SOURCE DATA >>
● ● ● ● ● ● ●

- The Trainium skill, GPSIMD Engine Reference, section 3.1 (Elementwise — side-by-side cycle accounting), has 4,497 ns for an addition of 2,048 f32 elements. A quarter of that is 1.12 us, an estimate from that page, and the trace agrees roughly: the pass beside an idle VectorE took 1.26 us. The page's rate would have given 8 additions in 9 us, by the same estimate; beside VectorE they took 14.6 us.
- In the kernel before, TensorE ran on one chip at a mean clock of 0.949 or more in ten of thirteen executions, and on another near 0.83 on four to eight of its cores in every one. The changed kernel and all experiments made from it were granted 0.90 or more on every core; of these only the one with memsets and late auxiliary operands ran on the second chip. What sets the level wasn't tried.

● ● ● ● ● ● ●

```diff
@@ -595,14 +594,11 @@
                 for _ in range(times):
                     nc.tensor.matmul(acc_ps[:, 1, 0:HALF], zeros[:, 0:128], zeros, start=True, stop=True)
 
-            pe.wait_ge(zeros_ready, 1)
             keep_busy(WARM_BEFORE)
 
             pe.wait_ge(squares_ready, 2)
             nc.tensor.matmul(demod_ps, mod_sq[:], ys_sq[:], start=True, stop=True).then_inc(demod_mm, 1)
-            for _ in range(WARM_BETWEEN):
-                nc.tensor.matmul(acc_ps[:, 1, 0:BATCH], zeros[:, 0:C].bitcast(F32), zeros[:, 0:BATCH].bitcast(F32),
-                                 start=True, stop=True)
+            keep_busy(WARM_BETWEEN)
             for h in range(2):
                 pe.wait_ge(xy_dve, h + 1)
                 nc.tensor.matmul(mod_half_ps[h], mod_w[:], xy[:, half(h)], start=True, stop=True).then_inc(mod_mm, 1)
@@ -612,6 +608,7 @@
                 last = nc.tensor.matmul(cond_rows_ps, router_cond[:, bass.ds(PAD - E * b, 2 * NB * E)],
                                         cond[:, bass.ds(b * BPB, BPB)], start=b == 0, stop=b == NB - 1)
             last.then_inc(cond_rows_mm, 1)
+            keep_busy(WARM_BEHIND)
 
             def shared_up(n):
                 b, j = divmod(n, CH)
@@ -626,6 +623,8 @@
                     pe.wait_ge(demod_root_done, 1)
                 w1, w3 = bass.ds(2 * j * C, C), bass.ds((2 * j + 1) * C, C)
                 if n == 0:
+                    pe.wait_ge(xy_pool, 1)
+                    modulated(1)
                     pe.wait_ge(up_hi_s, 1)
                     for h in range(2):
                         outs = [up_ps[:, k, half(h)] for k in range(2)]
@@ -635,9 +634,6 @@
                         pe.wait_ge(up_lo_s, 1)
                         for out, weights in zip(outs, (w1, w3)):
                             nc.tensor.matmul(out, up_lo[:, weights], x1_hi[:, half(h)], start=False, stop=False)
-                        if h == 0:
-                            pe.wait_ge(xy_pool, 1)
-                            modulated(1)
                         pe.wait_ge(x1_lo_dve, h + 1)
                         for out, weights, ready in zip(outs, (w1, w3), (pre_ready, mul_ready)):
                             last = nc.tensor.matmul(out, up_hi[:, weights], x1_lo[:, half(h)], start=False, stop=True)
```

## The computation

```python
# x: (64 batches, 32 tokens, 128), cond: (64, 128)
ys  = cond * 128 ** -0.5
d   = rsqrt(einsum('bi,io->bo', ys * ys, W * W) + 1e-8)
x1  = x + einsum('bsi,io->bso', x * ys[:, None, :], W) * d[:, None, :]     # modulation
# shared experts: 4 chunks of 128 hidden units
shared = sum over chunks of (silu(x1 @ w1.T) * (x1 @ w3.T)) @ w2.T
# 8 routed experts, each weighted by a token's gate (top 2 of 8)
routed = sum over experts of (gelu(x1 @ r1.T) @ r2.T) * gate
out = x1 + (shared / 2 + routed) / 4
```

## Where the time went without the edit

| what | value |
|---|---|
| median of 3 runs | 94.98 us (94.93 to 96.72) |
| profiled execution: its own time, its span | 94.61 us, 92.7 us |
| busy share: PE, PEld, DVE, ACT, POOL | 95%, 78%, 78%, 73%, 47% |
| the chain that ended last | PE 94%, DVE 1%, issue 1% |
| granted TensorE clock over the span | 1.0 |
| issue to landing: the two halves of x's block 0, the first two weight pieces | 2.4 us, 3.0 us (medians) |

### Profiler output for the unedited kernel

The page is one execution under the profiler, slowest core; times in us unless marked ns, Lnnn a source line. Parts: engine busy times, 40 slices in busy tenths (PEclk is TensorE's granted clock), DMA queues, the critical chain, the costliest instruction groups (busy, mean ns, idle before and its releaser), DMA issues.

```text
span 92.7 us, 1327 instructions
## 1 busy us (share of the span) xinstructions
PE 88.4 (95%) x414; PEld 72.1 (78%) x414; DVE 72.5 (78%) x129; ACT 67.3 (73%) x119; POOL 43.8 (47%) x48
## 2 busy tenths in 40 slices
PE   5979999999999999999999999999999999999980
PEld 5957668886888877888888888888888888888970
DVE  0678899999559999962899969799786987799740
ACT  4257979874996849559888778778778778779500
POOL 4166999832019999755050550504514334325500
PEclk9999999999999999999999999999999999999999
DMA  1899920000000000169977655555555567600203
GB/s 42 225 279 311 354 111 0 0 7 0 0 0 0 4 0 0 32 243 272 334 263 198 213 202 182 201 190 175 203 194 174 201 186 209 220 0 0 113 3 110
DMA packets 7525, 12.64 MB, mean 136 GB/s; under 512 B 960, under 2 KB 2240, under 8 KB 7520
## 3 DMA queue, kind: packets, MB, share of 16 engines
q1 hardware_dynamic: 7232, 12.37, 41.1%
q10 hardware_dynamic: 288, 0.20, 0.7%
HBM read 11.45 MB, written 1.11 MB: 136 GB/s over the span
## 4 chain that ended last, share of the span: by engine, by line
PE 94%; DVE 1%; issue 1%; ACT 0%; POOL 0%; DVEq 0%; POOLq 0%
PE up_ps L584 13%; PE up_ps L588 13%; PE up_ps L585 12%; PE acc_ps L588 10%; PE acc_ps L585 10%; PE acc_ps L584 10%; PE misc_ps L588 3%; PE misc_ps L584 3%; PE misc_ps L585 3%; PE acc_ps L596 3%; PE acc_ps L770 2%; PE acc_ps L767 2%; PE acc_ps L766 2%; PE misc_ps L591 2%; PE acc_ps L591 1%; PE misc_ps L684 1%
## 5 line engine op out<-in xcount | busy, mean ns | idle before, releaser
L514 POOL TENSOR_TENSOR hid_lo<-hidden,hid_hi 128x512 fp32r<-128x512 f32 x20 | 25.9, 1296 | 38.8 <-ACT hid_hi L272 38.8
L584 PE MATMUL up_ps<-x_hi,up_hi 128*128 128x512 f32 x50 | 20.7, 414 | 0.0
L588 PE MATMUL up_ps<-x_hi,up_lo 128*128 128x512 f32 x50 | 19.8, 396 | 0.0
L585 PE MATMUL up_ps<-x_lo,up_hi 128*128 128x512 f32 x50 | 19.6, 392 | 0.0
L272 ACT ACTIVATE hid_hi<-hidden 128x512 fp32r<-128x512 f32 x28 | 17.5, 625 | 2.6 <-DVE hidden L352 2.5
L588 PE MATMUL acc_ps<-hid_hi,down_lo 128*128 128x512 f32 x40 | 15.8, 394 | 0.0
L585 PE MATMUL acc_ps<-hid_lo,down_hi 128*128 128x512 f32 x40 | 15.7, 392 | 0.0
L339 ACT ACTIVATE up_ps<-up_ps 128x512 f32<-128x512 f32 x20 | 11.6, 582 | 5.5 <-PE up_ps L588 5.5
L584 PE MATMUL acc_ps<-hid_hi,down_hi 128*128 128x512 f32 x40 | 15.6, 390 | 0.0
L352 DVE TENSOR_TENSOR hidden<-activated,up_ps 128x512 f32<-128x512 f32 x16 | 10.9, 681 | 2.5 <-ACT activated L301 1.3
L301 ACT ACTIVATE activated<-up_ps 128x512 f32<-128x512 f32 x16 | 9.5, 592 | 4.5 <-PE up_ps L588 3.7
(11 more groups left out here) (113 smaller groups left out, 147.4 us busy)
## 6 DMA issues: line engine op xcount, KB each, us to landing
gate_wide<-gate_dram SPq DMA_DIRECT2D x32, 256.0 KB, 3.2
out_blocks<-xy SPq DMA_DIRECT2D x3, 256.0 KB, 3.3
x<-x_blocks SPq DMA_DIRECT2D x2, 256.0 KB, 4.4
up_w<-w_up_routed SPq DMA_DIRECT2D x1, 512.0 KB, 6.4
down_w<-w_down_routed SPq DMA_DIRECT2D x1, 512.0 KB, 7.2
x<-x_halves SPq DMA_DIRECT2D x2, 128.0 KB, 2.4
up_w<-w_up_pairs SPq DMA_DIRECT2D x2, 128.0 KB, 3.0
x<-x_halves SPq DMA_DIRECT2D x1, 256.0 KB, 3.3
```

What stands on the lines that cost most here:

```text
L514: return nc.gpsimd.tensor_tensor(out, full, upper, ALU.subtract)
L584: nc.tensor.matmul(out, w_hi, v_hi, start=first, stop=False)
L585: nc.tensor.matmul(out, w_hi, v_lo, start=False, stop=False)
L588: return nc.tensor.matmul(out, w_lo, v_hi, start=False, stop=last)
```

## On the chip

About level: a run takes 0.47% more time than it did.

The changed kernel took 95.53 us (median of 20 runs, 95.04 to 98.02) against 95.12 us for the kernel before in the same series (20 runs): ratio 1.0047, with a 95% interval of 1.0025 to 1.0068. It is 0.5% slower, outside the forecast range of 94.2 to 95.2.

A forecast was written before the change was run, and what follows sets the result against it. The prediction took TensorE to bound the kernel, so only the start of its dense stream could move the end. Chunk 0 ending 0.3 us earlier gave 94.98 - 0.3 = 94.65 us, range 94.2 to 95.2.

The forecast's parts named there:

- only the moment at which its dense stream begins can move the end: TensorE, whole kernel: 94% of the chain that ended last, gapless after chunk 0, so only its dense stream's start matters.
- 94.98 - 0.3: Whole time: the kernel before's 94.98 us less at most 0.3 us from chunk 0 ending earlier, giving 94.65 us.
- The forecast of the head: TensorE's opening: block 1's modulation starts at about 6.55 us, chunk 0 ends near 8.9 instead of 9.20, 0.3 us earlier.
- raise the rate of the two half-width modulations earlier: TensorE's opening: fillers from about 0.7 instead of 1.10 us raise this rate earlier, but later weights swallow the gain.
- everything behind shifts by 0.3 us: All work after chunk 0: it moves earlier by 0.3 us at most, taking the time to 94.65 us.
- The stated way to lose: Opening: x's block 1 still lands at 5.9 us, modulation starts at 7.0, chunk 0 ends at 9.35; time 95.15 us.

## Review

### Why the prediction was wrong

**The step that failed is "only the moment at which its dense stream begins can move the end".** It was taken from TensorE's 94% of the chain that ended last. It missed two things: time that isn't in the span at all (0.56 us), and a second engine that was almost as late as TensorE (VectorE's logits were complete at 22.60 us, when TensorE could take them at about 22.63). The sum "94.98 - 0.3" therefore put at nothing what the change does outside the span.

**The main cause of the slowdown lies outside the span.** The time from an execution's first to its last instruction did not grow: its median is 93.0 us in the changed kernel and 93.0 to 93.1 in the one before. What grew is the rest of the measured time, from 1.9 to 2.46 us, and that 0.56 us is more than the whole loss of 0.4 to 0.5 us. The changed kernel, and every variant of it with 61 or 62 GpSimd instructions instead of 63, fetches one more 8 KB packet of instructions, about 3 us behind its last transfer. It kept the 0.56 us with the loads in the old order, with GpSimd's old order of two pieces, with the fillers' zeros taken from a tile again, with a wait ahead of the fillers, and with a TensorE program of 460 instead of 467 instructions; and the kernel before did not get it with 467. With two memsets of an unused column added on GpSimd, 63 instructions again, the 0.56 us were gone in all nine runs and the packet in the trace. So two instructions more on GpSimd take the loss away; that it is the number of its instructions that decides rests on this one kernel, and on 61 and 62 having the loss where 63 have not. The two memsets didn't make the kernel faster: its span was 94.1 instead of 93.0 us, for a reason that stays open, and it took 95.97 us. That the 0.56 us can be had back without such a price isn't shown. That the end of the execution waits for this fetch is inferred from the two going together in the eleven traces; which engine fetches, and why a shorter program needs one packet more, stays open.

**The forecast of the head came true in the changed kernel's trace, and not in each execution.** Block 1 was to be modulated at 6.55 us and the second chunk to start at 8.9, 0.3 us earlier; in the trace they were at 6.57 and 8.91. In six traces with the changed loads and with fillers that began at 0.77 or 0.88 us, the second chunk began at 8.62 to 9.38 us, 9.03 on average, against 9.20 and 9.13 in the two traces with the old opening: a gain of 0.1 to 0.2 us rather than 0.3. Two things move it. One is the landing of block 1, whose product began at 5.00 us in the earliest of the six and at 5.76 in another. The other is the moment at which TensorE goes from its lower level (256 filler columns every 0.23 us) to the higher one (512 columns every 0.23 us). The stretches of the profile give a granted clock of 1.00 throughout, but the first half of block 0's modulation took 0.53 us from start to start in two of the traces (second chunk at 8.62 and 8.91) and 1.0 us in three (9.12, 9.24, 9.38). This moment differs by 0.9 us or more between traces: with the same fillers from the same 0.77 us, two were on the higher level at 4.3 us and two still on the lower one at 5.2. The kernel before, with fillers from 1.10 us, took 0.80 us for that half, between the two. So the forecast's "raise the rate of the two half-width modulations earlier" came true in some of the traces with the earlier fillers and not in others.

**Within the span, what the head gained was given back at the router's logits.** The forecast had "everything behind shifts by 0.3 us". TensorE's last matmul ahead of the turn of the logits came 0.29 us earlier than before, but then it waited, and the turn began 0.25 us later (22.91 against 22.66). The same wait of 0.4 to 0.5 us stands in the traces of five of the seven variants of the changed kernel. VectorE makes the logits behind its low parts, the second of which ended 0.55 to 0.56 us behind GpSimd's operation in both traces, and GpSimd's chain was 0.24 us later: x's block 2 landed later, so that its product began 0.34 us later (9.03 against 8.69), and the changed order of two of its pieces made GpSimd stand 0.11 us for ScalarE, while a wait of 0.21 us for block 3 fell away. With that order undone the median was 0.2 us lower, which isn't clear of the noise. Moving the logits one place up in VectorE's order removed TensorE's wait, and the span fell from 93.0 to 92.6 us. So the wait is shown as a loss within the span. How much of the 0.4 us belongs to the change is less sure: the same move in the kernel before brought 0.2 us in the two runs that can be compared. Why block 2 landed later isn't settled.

● ● ● ● ● ● ●

ASSIGNMENT >> Find each line in the records that includes the word "chunks". Report the total and nothing more.

ANSWER SECTION >> 2